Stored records
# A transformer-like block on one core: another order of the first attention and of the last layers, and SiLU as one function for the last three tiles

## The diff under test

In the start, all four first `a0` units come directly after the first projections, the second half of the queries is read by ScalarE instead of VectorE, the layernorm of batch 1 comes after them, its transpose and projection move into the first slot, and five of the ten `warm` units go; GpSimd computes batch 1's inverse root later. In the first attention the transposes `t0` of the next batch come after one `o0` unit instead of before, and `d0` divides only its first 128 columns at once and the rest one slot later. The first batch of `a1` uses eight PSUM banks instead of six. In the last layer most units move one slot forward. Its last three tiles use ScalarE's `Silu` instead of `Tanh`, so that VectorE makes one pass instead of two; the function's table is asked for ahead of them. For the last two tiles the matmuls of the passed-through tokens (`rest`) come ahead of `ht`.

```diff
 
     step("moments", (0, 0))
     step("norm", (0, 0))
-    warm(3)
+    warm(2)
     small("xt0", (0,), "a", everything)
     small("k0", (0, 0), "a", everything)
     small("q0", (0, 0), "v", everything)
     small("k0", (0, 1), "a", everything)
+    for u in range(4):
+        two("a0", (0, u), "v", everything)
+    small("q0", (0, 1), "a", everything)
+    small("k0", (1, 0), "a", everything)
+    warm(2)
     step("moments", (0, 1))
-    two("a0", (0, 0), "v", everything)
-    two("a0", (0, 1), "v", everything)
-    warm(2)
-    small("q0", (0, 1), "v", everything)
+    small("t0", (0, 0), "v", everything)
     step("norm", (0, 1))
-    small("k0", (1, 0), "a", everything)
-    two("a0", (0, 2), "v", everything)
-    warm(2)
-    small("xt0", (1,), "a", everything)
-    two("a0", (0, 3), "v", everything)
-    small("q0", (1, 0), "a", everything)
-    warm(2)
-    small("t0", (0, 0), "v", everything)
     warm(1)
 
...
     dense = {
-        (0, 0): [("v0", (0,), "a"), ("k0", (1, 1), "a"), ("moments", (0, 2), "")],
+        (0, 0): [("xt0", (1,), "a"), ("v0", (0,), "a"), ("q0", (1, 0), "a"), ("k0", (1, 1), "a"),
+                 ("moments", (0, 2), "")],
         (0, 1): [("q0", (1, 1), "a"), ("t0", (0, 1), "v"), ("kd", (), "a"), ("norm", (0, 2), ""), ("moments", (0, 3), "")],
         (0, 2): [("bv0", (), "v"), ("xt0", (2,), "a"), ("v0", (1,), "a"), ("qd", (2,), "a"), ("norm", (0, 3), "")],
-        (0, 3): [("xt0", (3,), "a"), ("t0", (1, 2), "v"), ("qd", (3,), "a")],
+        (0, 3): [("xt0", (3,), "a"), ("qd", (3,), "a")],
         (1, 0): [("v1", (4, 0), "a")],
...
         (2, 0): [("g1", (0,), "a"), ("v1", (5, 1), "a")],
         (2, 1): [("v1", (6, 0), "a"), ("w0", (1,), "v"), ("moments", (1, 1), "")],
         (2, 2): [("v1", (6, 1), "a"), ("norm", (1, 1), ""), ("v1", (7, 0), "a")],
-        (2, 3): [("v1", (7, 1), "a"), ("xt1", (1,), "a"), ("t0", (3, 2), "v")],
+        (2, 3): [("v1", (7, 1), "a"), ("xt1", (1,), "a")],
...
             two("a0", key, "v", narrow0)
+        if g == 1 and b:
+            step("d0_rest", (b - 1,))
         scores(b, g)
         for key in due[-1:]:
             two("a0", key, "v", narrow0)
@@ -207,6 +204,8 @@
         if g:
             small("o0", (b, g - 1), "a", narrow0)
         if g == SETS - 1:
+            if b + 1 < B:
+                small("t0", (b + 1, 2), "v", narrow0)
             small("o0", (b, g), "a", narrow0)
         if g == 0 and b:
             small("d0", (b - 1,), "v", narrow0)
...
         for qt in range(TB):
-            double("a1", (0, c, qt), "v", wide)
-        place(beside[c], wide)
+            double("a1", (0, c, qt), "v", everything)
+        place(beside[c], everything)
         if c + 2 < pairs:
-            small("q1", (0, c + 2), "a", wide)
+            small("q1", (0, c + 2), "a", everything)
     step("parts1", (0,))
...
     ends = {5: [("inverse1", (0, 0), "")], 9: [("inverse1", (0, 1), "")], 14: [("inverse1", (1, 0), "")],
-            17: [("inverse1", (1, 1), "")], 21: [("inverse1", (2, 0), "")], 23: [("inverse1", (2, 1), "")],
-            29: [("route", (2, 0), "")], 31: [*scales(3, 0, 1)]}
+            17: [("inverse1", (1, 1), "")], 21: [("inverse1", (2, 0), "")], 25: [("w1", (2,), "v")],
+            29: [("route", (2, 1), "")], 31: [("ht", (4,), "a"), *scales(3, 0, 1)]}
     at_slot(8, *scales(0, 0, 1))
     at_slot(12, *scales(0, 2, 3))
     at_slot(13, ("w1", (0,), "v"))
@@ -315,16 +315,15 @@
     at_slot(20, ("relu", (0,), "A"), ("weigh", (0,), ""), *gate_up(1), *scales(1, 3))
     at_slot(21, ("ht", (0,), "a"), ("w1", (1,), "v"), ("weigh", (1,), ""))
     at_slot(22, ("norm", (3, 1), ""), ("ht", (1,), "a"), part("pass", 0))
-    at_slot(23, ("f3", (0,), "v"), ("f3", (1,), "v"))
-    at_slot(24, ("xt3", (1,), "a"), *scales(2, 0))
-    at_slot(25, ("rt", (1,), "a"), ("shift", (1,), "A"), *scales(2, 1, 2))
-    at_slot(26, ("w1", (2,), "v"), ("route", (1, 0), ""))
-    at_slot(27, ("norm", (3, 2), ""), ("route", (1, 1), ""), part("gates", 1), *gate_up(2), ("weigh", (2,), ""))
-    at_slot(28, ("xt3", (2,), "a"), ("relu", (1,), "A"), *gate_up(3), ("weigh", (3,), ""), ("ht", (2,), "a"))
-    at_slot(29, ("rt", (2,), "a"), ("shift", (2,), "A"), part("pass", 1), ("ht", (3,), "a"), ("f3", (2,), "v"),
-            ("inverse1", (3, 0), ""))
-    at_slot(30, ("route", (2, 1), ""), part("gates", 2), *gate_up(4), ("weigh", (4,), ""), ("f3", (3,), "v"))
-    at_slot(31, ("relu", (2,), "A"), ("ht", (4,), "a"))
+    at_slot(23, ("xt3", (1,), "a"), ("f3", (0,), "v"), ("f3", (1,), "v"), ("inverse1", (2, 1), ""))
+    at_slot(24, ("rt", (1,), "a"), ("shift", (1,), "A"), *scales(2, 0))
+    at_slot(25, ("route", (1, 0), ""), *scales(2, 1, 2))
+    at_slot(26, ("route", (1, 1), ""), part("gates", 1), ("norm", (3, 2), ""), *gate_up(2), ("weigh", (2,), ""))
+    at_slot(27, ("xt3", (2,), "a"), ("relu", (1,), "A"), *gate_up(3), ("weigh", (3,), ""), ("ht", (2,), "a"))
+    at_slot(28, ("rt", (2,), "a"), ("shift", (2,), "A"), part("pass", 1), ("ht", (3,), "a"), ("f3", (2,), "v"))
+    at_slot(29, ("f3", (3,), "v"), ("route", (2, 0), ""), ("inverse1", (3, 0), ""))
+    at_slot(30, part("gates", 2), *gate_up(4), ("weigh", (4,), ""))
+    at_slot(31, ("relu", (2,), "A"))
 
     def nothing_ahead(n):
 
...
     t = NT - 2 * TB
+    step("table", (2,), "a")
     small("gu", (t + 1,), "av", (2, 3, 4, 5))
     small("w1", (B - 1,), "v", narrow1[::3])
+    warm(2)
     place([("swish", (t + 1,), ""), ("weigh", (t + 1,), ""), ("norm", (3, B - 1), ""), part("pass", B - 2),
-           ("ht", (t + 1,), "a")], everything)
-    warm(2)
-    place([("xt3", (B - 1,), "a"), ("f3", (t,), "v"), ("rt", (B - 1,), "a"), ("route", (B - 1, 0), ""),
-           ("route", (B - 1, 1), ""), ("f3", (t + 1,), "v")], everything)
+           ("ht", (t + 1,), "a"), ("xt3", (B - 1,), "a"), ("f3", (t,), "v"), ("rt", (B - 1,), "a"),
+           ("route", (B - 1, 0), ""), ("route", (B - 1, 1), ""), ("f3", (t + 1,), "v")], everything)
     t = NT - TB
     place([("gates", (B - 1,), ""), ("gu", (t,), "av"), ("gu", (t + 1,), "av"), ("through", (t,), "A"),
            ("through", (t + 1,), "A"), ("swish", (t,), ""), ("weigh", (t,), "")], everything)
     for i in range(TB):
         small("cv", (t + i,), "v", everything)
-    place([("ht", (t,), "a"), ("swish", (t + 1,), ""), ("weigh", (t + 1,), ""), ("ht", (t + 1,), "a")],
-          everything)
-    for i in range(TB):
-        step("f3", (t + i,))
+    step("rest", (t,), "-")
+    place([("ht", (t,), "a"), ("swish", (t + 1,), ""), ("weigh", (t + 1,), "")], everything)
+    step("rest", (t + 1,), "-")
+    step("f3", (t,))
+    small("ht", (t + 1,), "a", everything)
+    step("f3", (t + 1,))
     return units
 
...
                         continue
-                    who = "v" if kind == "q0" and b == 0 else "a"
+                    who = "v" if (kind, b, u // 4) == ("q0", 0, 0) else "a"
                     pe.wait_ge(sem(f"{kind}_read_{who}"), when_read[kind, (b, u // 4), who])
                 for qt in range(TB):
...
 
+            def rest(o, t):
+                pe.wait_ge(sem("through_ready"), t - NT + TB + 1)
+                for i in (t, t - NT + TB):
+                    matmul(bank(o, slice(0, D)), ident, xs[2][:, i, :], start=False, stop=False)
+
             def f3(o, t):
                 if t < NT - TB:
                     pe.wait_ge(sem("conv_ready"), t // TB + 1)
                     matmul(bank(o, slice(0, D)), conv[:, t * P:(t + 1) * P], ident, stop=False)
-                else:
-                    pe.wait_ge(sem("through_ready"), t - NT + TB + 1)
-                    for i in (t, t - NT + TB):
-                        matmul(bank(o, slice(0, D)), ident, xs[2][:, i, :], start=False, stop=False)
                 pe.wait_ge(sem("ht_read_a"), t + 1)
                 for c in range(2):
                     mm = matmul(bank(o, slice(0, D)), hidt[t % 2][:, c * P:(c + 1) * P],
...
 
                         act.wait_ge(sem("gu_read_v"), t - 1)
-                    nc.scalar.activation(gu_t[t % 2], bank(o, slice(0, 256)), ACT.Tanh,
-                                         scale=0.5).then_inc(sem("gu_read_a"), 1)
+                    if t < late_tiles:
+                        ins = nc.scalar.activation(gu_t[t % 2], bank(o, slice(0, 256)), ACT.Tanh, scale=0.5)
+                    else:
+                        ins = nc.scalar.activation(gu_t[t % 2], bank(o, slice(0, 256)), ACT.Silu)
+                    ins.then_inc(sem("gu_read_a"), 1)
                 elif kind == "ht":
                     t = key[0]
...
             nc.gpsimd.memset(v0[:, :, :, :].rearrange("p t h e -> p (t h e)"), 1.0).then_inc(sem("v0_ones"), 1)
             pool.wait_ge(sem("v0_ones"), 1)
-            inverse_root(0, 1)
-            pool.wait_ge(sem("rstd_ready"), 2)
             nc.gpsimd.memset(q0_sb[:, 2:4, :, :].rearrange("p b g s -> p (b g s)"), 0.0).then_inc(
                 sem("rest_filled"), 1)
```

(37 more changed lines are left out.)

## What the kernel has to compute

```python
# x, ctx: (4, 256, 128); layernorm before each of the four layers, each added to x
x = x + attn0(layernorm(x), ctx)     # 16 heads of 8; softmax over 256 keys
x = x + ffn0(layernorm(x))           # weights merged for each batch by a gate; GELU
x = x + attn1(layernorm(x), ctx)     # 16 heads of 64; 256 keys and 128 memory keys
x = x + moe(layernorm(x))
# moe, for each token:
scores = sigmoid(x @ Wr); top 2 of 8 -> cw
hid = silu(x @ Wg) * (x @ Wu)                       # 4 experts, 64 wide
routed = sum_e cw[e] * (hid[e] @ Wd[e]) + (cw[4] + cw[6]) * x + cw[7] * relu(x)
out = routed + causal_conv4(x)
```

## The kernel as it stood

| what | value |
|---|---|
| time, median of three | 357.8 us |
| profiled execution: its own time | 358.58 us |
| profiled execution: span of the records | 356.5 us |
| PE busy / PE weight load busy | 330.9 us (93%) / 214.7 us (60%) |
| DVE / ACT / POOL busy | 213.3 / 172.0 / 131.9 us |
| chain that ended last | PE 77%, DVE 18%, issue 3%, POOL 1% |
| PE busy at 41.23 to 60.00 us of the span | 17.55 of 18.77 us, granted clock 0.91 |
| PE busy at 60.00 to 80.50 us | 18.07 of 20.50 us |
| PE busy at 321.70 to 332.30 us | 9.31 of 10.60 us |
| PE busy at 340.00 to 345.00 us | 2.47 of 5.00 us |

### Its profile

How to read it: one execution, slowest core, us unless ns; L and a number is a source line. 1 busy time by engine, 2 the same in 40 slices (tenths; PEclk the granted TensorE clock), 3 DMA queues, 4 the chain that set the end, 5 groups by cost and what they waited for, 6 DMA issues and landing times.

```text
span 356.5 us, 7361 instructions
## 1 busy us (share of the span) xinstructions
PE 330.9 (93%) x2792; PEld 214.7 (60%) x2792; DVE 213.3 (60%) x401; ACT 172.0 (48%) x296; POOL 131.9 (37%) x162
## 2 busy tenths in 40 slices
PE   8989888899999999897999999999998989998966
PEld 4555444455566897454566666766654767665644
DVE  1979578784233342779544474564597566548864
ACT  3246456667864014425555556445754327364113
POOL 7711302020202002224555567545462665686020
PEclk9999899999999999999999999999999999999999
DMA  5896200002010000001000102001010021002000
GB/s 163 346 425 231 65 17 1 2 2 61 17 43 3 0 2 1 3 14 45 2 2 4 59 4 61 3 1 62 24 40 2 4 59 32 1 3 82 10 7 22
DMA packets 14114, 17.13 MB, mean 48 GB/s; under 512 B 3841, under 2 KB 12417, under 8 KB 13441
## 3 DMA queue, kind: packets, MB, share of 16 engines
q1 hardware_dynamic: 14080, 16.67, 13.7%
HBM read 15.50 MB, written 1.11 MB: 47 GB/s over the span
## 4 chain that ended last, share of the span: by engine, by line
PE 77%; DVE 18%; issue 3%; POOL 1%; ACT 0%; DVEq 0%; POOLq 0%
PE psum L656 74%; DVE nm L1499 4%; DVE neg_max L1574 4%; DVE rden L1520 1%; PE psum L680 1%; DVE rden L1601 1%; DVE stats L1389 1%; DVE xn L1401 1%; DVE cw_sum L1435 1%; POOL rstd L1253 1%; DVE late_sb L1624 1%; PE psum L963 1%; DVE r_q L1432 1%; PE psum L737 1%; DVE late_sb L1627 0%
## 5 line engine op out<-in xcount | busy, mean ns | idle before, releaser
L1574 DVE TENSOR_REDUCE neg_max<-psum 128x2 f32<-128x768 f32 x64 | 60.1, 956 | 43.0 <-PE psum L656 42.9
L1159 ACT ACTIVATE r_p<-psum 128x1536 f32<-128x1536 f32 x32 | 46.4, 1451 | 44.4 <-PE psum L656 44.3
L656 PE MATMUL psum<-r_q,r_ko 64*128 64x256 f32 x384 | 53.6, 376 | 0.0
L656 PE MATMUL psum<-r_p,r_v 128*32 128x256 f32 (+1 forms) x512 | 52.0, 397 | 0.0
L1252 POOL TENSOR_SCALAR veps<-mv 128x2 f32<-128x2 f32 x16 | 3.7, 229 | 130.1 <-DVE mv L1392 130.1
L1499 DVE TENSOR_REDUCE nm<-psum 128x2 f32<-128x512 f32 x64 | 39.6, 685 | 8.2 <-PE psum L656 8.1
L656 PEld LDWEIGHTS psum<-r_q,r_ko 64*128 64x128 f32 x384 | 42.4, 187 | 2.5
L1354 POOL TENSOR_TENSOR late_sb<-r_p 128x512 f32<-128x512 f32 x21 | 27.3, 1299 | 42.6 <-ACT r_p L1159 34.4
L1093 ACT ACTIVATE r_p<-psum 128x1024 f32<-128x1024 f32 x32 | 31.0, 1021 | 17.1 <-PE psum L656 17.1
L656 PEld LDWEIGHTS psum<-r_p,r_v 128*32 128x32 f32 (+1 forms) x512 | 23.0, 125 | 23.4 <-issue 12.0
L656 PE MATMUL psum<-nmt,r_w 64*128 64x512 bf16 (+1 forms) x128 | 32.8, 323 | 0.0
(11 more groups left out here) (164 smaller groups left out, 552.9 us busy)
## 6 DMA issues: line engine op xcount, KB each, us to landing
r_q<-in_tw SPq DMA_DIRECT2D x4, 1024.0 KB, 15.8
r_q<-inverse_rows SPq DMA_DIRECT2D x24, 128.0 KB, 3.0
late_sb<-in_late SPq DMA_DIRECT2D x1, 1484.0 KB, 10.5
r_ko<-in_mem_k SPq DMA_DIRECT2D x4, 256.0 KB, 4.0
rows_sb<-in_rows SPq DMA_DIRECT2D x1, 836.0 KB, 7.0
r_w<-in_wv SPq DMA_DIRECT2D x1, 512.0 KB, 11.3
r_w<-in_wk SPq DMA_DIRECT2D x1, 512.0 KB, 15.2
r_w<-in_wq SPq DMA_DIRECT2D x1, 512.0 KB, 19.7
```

Exercise objective:
A word-for-word copy of the entries, from the first line through the line containing "## The diff under test", is the whole answer.

Answer section:
# A transformer-like block on one core: another order of the first attention and of the last layers, and SiLU as one function for the last three tiles

## The diff under test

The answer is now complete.